THE GENERAL elections will take place in one month, and the resistance hopes their candidates will participate. The candidates have still not decided how they will participate--jointly or separately--and are evaluating the conditions, since they will be campaigning at an enormous disadvantage.
But this "disadvantage" is relative; the coup d'état and the fight against it have given figures like Carlos H. Reyes [leader of STIBYS, the beverage workers' union] a position among the electorate that would not have been possible without the fascist adventure and subsequent popular resistance. In practice, these four months in the streets have allowed us to be present in the media and construct a base for a substantial left in the country.
The independent basis of the candidacy is also an advantage, in view of the erosion of the oligarch's parties by the coup d'état. The challenge now is to organize the 25,000 volunteers necessary to defend polling stations--the infrastructure necessary to prevent the massive electoral fraud that is expected--and to learn in these four weeks the ins and outs of election work that traditional parties have learned over 100 years.

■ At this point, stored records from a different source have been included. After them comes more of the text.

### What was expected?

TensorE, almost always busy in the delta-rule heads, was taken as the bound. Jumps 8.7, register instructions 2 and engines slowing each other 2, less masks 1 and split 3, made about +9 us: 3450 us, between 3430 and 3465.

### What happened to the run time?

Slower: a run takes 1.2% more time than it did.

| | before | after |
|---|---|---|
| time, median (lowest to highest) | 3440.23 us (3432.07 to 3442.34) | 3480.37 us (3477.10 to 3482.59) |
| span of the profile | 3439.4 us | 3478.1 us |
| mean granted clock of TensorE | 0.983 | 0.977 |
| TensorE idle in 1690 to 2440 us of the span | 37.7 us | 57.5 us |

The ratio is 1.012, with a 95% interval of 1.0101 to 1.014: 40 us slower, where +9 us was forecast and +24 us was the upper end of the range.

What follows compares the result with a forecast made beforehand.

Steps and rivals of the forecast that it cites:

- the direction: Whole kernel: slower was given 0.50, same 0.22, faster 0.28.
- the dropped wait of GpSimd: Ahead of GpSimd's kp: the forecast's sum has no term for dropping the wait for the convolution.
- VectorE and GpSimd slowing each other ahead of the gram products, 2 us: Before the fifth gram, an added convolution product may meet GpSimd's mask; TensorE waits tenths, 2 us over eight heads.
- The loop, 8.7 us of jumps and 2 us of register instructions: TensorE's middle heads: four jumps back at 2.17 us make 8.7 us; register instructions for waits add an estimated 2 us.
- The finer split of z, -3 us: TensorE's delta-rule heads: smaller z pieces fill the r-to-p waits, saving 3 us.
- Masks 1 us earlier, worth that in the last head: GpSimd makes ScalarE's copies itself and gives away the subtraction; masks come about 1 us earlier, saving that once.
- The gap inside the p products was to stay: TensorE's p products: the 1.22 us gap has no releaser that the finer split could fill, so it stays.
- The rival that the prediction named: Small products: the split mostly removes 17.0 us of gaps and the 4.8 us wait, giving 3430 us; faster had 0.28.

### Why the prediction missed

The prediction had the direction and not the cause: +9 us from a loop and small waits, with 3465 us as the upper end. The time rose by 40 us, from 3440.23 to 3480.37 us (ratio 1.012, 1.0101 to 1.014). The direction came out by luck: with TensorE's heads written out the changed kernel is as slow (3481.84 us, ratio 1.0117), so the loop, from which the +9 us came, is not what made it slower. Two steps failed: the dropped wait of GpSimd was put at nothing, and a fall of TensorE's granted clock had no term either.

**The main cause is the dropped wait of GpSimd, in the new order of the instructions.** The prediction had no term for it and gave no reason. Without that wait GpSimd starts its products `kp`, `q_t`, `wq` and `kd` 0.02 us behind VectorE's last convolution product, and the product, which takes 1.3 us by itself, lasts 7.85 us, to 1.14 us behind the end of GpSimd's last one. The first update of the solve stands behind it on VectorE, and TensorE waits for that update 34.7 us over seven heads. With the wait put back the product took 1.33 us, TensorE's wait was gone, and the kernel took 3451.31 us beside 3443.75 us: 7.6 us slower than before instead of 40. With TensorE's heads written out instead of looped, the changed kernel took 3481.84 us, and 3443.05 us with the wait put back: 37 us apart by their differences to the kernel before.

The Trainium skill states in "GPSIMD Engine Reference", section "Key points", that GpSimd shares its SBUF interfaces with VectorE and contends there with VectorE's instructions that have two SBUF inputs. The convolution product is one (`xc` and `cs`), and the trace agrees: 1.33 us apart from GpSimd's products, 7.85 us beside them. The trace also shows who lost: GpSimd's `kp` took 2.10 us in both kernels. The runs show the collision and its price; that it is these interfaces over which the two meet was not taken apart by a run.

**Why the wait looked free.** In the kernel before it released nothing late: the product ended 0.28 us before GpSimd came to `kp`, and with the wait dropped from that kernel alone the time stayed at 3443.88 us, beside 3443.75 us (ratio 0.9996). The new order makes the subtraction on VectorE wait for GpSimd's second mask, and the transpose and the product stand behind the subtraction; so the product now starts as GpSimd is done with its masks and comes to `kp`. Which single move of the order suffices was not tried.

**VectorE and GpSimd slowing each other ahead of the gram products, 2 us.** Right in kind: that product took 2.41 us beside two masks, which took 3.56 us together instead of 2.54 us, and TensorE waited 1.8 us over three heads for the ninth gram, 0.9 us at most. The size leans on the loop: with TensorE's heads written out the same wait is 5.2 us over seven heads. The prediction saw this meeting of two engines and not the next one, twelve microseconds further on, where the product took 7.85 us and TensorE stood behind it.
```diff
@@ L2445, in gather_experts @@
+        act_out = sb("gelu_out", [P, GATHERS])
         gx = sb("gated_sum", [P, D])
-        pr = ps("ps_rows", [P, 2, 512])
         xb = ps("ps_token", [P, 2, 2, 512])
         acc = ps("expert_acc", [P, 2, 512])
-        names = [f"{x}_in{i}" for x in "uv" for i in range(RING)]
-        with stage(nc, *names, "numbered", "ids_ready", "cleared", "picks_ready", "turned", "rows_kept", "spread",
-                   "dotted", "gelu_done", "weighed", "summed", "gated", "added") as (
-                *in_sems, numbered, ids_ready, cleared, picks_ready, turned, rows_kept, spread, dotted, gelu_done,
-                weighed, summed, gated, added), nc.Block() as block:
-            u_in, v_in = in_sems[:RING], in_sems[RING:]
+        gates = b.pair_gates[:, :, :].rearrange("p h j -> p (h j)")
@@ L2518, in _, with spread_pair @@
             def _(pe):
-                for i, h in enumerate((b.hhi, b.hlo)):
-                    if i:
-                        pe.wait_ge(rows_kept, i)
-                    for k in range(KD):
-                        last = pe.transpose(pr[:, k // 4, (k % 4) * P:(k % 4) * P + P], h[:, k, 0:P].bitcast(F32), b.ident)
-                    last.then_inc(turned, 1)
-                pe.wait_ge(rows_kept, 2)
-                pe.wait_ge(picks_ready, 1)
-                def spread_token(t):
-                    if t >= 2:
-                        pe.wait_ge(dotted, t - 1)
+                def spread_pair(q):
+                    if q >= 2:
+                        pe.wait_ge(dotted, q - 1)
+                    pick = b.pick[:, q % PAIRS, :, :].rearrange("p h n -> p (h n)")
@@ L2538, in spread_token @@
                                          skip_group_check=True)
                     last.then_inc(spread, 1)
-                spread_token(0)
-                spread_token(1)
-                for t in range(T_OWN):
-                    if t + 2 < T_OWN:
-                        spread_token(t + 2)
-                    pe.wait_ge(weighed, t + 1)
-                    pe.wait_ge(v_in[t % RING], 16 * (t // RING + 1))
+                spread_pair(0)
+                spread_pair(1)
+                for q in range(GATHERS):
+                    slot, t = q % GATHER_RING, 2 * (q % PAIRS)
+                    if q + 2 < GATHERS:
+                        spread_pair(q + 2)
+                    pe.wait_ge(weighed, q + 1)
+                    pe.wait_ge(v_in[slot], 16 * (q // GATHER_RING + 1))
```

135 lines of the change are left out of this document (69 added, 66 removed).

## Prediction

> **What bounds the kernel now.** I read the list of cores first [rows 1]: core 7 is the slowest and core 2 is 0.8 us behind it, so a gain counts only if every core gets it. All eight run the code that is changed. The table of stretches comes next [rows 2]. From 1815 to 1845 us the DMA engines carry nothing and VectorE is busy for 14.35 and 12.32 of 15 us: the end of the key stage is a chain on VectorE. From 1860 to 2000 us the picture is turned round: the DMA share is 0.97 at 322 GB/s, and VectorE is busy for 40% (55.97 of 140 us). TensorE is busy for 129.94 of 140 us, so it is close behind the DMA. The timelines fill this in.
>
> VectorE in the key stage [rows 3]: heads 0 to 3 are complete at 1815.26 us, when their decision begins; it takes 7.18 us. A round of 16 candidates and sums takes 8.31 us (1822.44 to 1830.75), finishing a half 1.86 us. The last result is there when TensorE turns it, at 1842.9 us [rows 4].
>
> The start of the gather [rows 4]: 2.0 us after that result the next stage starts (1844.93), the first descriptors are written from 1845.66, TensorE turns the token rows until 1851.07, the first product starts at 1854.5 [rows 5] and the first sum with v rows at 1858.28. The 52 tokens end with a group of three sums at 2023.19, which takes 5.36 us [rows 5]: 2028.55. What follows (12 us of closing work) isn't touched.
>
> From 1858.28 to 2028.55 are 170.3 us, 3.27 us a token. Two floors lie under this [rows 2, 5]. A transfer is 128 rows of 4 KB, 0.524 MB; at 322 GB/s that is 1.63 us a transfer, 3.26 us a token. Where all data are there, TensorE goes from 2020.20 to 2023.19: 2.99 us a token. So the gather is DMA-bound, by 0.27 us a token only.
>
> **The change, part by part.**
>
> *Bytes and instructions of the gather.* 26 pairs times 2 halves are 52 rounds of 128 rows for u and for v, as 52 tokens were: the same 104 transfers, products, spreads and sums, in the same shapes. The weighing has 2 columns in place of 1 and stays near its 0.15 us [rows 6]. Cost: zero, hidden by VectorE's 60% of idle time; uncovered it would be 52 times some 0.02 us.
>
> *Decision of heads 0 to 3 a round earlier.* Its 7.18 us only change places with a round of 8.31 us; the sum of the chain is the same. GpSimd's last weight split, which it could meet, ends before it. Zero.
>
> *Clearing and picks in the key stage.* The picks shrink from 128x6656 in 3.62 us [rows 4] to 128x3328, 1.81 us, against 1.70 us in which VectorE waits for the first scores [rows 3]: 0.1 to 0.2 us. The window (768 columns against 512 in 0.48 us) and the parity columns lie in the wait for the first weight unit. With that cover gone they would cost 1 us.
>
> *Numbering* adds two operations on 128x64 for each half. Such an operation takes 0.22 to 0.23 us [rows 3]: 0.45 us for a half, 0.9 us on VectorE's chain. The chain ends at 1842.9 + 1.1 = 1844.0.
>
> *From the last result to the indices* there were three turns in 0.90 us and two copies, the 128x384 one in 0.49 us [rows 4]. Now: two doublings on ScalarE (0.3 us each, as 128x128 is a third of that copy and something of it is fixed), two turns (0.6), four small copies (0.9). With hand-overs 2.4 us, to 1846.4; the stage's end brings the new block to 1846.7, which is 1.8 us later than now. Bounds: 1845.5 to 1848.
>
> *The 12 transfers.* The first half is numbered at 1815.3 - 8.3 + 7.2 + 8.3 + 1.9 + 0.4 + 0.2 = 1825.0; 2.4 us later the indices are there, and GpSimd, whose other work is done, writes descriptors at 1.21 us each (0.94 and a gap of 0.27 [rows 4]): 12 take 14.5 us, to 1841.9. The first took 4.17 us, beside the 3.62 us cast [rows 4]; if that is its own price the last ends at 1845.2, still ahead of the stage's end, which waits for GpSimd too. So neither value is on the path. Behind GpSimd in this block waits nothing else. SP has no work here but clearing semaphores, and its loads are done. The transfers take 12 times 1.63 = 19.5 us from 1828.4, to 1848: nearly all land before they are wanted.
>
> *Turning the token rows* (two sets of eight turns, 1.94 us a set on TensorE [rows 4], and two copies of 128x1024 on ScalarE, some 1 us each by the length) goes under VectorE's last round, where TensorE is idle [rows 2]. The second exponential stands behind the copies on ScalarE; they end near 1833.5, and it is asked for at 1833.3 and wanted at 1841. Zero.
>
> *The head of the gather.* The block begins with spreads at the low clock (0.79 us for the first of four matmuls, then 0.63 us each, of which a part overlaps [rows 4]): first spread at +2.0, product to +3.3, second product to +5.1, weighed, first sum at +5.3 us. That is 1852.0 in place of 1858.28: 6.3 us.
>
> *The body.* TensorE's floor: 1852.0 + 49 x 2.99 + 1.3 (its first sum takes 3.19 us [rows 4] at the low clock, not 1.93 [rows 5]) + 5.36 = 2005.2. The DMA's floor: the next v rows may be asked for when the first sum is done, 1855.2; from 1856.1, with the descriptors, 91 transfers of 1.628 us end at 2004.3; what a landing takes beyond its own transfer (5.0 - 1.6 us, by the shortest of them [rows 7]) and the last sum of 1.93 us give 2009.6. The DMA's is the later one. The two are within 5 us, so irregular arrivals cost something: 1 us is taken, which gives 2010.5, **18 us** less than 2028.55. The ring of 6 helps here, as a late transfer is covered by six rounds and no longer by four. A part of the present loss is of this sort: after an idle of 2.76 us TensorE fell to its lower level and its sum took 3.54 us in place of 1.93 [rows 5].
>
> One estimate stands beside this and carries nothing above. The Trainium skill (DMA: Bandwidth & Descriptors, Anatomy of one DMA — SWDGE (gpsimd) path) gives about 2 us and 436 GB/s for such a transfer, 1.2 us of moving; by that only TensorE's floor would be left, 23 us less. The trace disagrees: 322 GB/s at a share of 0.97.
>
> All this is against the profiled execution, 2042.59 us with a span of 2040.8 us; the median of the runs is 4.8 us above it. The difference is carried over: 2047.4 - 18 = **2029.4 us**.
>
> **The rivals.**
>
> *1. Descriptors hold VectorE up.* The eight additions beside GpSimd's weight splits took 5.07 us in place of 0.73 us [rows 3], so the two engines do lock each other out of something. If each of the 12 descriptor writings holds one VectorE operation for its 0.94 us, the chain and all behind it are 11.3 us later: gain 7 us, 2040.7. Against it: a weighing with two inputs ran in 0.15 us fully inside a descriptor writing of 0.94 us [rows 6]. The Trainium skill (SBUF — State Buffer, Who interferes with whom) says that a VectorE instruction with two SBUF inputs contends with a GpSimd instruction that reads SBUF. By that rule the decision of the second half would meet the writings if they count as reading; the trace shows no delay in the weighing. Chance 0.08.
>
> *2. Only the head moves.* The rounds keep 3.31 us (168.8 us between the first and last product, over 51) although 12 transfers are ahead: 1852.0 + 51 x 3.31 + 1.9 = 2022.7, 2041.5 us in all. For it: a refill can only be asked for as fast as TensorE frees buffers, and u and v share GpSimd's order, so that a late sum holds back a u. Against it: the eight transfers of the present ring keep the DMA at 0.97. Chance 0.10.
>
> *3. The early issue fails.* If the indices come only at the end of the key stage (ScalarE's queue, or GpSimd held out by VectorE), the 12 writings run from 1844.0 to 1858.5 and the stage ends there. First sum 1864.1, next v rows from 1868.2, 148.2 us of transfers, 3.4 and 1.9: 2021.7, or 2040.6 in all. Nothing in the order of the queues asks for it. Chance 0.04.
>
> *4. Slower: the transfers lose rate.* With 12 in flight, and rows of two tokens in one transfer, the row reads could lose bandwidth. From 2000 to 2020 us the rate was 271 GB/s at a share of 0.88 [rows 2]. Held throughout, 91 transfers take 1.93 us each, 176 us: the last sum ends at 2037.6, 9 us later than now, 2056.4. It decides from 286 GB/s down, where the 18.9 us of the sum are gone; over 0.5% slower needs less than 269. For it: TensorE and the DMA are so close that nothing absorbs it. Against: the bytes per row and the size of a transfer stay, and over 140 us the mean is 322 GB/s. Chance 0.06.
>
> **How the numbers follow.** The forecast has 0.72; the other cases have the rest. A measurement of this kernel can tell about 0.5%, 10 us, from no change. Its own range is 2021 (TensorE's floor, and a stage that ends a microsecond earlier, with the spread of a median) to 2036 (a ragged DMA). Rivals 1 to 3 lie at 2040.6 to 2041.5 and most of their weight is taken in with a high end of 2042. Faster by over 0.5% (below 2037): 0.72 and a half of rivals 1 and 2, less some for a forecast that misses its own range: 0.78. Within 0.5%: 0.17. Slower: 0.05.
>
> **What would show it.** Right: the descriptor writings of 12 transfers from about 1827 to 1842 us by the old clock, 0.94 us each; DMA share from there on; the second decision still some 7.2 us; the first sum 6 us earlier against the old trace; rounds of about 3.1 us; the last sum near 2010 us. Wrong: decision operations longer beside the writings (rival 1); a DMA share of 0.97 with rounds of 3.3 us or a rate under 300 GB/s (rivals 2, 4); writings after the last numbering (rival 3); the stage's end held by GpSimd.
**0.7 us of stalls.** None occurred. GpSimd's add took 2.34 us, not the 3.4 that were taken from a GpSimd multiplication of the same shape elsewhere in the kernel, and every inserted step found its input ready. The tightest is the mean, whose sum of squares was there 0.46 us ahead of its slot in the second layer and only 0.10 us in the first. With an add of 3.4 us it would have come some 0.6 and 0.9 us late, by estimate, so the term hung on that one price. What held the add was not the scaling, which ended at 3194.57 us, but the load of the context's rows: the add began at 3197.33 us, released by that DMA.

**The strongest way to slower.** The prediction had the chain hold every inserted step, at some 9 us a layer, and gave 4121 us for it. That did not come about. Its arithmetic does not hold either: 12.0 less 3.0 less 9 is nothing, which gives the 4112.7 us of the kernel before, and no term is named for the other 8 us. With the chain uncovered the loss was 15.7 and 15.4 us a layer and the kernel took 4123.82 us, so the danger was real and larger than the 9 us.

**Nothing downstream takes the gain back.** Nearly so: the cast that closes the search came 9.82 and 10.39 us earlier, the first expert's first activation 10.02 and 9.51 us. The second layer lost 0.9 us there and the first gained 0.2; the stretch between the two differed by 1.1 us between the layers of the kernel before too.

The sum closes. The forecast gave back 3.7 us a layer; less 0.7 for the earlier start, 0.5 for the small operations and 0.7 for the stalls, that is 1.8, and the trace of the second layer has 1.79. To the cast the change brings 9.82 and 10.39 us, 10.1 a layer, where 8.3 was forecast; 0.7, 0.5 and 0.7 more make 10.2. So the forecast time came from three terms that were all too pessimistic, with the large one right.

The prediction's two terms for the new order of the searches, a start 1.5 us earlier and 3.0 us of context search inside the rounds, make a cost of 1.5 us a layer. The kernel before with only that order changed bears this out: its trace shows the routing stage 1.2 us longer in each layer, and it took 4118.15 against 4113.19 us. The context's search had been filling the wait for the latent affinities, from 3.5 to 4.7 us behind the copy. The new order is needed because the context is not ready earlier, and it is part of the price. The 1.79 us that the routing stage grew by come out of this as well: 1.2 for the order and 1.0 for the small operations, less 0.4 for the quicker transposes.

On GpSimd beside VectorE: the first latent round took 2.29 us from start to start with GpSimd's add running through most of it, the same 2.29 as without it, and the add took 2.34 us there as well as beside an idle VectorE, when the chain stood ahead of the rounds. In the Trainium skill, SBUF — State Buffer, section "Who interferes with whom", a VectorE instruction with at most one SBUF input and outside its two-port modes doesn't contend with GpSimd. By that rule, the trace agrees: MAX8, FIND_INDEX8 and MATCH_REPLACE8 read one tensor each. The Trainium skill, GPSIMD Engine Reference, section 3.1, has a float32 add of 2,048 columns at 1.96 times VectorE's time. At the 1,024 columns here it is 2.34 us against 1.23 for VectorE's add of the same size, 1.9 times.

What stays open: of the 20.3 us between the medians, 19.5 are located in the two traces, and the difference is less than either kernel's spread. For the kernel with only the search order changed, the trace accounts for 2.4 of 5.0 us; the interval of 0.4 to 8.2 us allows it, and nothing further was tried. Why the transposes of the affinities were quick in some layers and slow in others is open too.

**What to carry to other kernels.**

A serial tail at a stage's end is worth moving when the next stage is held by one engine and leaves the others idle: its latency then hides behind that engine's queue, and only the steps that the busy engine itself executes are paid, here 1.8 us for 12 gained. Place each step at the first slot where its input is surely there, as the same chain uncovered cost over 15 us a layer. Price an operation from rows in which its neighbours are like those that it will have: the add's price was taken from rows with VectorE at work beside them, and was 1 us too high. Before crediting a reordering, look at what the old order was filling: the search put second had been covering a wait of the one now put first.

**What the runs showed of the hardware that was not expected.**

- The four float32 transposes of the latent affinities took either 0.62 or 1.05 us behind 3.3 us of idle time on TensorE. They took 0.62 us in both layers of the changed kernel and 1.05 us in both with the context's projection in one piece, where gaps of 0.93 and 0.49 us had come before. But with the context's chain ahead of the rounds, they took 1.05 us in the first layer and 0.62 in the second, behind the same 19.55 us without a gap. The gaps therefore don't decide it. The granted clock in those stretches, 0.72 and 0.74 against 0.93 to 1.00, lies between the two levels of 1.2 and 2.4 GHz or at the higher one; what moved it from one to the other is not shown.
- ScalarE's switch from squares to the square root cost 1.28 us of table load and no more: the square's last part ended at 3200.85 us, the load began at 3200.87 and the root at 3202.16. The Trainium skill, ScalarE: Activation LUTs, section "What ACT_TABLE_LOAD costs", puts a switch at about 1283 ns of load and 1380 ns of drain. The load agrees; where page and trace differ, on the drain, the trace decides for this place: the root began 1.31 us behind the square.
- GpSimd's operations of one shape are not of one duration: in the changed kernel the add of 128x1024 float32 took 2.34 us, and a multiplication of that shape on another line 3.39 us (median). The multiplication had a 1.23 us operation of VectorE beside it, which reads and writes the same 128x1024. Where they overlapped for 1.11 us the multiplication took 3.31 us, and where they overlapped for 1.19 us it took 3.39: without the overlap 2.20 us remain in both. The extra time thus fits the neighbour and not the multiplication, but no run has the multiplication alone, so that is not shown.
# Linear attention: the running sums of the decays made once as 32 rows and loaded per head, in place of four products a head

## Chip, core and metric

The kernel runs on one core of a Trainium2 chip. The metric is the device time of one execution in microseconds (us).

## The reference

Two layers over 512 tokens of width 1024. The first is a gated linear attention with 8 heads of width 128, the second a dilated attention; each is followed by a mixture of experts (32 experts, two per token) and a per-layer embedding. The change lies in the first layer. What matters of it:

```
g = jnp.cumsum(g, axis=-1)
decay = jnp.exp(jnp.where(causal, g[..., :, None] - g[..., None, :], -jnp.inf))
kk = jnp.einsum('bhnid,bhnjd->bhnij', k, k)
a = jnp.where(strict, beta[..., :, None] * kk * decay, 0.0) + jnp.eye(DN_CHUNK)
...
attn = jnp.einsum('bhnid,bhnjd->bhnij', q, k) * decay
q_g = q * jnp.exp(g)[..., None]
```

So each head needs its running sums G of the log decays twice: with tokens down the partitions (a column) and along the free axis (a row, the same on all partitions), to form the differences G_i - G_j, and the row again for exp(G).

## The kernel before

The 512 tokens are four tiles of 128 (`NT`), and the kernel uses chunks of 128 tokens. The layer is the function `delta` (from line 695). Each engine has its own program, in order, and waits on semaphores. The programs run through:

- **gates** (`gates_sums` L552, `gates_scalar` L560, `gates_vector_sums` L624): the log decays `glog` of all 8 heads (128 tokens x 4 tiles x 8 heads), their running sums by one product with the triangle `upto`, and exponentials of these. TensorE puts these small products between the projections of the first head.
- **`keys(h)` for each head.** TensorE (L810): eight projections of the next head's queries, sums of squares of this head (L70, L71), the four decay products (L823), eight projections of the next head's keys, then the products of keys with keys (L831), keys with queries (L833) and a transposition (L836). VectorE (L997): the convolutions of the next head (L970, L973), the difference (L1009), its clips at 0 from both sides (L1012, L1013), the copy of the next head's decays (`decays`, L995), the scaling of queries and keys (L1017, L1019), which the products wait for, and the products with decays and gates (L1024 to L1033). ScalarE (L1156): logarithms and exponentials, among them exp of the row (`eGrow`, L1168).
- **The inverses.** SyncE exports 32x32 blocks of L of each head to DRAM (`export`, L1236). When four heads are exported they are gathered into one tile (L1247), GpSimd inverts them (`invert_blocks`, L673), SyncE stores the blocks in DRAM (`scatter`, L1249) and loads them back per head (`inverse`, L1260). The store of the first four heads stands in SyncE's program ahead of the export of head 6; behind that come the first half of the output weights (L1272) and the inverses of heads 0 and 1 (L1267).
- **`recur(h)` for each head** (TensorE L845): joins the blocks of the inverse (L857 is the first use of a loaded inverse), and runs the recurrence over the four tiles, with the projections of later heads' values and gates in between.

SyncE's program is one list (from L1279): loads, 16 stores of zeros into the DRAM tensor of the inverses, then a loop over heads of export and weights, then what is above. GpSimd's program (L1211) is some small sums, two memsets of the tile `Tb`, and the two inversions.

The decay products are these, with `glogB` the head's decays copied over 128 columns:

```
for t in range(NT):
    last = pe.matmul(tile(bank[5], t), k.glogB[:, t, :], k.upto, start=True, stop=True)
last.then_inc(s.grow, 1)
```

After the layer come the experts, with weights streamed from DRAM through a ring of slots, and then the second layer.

The resistance candidates will soon come to an agreement on how to participate in the elections. The reinstatement of Mel Zelaya is still pending, and the National Resistance Front Against the Coup d'Etat has made clear that its condition for participation is the reinstatement of Mel to the presidency, not the agreement between the negotiating committees.
Nevertheless, there are groups that are urging that the necessary electoral structure be organized as soon as possible, even without restitution. "With the accord, we can begin to work," they say, "we cannot lose one more day." For them, the challenge is at the level of the National Congress; they need to accumulate a respectable number of Congresspeople who can assure a bloc of power within the parliament, and who can, from above, support the struggle that must come from below in favor of the constituent assembly. We have a great chance of achieving it, we know that--but the right also knows it, and that is why they are attempting, by all the means at their disposal, to prevent it.
I support the proposal circulating on the Internet to give Micheletti the prize for the best disguise [on Halloween], since as a Congressman, he was disguised as president for 120 days. Even still, the costume was always big on him.